**Assignment**
Every record must reappear in the answer exactly as given.

**Saved data entries**
^^^^^^^^
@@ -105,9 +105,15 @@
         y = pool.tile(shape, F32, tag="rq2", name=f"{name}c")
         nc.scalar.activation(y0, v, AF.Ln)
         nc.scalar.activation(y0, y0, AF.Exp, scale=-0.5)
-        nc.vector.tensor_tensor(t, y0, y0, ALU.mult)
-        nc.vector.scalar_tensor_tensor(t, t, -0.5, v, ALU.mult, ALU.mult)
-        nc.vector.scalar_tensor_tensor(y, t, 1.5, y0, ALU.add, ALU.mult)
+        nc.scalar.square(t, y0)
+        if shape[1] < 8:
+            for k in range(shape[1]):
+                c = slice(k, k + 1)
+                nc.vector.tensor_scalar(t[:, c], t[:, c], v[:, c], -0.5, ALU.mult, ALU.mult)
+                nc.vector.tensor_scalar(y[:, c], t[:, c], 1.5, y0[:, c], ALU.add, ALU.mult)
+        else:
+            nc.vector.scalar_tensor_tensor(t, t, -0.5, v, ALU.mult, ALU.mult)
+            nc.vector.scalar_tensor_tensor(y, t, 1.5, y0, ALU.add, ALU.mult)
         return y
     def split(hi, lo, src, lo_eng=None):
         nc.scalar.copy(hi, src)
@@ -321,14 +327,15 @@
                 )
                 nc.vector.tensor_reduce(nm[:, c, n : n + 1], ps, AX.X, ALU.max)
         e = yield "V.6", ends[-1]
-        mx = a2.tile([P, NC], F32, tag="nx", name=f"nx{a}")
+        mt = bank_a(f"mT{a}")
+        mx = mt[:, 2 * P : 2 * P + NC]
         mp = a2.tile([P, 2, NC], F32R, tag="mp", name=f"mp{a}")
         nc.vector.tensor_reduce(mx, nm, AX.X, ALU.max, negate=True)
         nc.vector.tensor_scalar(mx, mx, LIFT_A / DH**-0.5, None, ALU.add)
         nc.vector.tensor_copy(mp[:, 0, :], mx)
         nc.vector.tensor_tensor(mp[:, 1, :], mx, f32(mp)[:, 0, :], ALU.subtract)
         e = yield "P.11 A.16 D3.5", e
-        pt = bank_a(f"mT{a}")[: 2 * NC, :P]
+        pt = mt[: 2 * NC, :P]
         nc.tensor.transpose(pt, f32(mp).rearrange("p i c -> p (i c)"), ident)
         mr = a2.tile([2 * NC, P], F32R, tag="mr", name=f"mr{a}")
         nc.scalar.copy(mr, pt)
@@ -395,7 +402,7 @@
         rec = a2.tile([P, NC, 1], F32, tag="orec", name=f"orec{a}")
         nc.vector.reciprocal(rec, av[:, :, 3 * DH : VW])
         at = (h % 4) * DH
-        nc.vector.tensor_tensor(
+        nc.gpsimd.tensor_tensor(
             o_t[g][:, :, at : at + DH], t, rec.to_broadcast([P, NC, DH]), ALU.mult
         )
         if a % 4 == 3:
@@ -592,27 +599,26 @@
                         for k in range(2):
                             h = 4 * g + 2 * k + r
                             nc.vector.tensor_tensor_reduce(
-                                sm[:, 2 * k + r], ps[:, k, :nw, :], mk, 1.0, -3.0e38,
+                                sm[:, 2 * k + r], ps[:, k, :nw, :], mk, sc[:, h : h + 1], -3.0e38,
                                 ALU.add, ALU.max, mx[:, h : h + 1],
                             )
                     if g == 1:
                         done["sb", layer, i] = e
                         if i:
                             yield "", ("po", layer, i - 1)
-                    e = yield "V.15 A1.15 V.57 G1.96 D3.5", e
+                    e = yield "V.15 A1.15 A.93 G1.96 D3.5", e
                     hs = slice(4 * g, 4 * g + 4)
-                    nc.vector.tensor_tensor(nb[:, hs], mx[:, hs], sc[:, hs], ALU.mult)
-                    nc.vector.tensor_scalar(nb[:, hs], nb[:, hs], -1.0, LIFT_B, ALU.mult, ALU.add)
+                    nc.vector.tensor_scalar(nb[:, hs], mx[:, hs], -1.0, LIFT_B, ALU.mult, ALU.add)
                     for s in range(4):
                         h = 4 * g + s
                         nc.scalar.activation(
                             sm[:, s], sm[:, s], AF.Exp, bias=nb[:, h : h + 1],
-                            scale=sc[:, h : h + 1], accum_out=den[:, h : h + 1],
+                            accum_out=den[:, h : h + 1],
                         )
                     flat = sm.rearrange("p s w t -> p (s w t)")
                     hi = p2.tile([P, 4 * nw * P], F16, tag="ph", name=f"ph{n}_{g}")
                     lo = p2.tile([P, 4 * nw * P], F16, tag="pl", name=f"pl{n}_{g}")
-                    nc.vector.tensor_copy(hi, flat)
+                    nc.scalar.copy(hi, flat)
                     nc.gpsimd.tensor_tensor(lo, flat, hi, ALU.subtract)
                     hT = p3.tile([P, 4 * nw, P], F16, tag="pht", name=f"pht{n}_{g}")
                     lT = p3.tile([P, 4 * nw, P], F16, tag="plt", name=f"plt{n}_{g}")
^^^^^^^^
**The completed task**
@@ -105,9 +105,15 @@
         y = pool.tile(shape, F32, tag="rq2", name=f"{name}c")
         nc.scalar.activation(y0, v, AF.Ln)
         nc.scalar.activation(y0, y0, AF.Exp, scale=-0.5)
-        nc.vector.tensor_tensor(t, y0, y0, ALU.mult)
-        nc.vector.scalar_tensor_tensor(t, t, -0.5, v, ALU.mult, ALU.mult)
-        nc.vector.scalar_tensor_tensor(y, t, 1.5, y0, ALU.add, ALU.mult)
+        nc.scalar.square(t, y0)
+        if shape[1] < 8:
+            for k in range(shape[1]):
+                c = slice(k, k + 1)
+                nc.vector.tensor_scalar(t[:, c], t[:, c], v[:, c], -0.5, ALU.mult, ALU.mult)
+                nc.vector.tensor_scalar(y[:, c], t[:, c], 1.5, y0[:, c], ALU.add, ALU.mult)
+        else:
+            nc.vector.scalar_tensor_tensor(t, t, -0.5, v, ALU.mult, ALU.mult)
+            nc.vector.scalar_tensor_tensor(y, t, 1.5, y0, ALU.add, ALU.mult)
         return y
     def split(hi, lo, src, lo_eng=None):
         nc.scalar.copy(hi, src)
@@ -321,14 +327,15 @@
                 )
                 nc.vector.tensor_reduce(nm[:, c, n : n + 1], ps, AX.X, ALU.max)
         e = yield "V.6", ends[-1]
-        mx = a2.tile([P, NC], F32, tag="nx", name=f"nx{a}")
+        mt = bank_a(f"mT{a}")
+        mx = mt[:, 2 * P : 2 * P + NC]
         mp = a2.tile([P, 2, NC], F32R, tag="mp", name=f"mp{a}")
         nc.vector.tensor_reduce(mx, nm, AX.X, ALU.max, negate=True)
         nc.vector.tensor_scalar(mx, mx, LIFT_A / DH**-0.5, None, ALU.add)
         nc.vector.tensor_copy(mp[:, 0, :], mx)
         nc.vector.tensor_tensor(mp[:, 1, :], mx, f32(mp)[:, 0, :], ALU.subtract)
         e = yield "P.11 A.16 D3.5", e
-        pt = bank_a(f"mT{a}")[: 2 * NC, :P]
+        pt = mt[: 2 * NC, :P]
         nc.tensor.transpose(pt, f32(mp).rearrange("p i c -> p (i c)"), ident)
         mr = a2.tile([2 * NC, P], F32R, tag="mr", name=f"mr{a}")
         nc.scalar.copy(mr, pt)
@@ -395,7 +402,7 @@
         rec = a2.tile([P, NC, 1], F32, tag="orec", name=f"orec{a}")
         nc.vector.reciprocal(rec, av[:, :, 3 * DH : VW])
         at = (h % 4) * DH
-        nc.vector.tensor_tensor(
+        nc.gpsimd.tensor_tensor(
             o_t[g][:, :, at : at + DH], t, rec.to_broadcast([P, NC, DH]), ALU.mult
         )
         if a % 4 == 3:
@@ -592,27 +599,26 @@
                         for k in range(2):
                             h = 4 * g + 2 * k + r
                             nc.vector.tensor_tensor_reduce(
-                                sm[:, 2 * k + r], ps[:, k, :nw, :], mk, 1.0, -3.0e38,
+                                sm[:, 2 * k + r], ps[:, k, :nw, :], mk, sc[:, h : h + 1], -3.0e38,
                                 ALU.add, ALU.max, mx[:, h : h + 1],
                             )
                     if g == 1:
                         done["sb", layer, i] = e
                         if i:
                             yield "", ("po", layer, i - 1)
-                    e = yield "V.15 A1.15 V.57 G1.96 D3.5", e
+                    e = yield "V.15 A1.15 A.93 G1.96 D3.5", e
                     hs = slice(4 * g, 4 * g + 4)
-                    nc.vector.tensor_tensor(nb[:, hs], mx[:, hs], sc[:, hs], ALU.mult)
-                    nc.vector.tensor_scalar(nb[:, hs], nb[:, hs], -1.0, LIFT_B, ALU.mult, ALU.add)
+                    nc.vector.tensor_scalar(nb[:, hs], mx[:, hs], -1.0, LIFT_B, ALU.mult, ALU.add)
                     for s in range(4):
                         h = 4 * g + s
                         nc.scalar.activation(
                             sm[:, s], sm[:, s], AF.Exp, bias=nb[:, h : h + 1],
-                            scale=sc[:, h : h + 1], accum_out=den[:, h : h + 1],
+                            accum_out=den[:, h : h + 1],
                         )
                     flat = sm.rearrange("p s w t -> p (s w t)")
                     hi = p2.tile([P, 4 * nw * P], F16, tag="ph", name=f"ph{n}_{g}")
                     lo = p2.tile([P, 4 * nw * P], F16, tag="pl", name=f"pl{n}_{g}")
-                    nc.vector.tensor_copy(hi, flat)
+                    nc.scalar.copy(hi, flat)
                     nc.gpsimd.tensor_tensor(lo, flat, hi, ALU.subtract)
                     hT = p3.tile([P, 4 * nw, P], F16, tag="pht", name=f"pht{n}_{g}")
                     lT = p3.tile([P, 4 * nw, P], F16, tag="plt", name=f"plt{n}_{g}")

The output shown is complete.